> [Exercise brief]:
Select the lines of the records containing the word "tiles" and list them.

> [Input data]:
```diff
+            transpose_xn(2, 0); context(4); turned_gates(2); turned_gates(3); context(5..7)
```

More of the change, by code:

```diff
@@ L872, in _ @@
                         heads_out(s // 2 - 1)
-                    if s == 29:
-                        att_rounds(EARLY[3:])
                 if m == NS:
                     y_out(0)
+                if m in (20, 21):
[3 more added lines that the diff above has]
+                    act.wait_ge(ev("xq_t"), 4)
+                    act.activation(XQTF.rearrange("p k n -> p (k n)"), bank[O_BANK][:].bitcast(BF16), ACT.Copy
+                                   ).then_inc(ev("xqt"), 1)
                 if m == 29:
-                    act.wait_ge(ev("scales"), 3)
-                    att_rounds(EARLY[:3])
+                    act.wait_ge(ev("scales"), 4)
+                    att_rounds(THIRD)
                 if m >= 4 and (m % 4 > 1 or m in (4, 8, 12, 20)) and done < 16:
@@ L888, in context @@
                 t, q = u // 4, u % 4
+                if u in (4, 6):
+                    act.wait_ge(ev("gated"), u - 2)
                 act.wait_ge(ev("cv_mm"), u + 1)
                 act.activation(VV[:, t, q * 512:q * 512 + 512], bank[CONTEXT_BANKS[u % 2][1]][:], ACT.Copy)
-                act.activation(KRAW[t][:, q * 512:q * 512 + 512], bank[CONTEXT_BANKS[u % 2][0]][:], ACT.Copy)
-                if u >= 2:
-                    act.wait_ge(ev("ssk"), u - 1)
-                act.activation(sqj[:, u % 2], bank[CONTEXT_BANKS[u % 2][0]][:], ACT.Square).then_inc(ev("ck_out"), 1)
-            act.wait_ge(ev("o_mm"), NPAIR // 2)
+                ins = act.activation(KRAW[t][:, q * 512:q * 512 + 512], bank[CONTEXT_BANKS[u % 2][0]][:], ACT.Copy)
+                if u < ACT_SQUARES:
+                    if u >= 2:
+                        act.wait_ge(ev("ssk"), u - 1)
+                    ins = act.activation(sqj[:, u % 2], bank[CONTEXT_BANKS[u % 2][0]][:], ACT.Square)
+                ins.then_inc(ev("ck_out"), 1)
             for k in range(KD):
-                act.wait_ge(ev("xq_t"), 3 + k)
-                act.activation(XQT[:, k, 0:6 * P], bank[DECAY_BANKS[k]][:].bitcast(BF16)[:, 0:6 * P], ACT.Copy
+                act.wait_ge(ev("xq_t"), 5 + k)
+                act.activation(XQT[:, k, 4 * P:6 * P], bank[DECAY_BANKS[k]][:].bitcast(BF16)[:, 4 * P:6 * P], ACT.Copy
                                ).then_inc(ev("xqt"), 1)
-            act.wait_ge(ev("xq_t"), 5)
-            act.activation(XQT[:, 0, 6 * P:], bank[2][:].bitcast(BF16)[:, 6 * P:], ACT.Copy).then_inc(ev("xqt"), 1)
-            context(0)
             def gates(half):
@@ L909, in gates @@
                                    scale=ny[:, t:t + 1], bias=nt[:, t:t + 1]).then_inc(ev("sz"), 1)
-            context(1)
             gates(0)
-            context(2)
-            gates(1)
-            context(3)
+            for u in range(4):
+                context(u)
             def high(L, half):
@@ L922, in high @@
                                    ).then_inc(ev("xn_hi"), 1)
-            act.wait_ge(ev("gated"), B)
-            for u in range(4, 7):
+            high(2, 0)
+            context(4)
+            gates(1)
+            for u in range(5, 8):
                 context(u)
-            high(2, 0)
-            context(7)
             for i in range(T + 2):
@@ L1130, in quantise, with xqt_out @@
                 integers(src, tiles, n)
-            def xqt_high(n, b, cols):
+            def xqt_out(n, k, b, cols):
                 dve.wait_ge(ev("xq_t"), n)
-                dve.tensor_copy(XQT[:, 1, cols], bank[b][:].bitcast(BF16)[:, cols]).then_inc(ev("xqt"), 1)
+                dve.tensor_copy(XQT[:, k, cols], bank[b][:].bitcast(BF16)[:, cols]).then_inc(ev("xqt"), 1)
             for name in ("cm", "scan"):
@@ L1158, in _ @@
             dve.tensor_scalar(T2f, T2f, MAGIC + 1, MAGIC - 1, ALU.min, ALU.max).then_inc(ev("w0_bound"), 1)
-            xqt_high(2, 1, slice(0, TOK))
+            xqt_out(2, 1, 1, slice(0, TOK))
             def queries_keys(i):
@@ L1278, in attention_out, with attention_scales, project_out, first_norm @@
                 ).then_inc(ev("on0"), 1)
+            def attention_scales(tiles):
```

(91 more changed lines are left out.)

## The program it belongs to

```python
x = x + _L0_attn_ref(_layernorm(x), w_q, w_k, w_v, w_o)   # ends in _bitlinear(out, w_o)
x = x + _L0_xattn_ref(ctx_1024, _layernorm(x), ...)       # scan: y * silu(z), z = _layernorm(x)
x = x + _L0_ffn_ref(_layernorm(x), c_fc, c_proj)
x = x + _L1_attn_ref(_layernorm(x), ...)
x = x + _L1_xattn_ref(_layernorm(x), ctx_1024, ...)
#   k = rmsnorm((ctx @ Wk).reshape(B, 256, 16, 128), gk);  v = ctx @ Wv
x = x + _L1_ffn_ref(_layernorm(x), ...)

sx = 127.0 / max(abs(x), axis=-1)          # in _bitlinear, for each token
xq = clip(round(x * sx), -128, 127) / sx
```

> [Result]:
                 integers(src, tiles, n)
+            def attention_scales(tiles):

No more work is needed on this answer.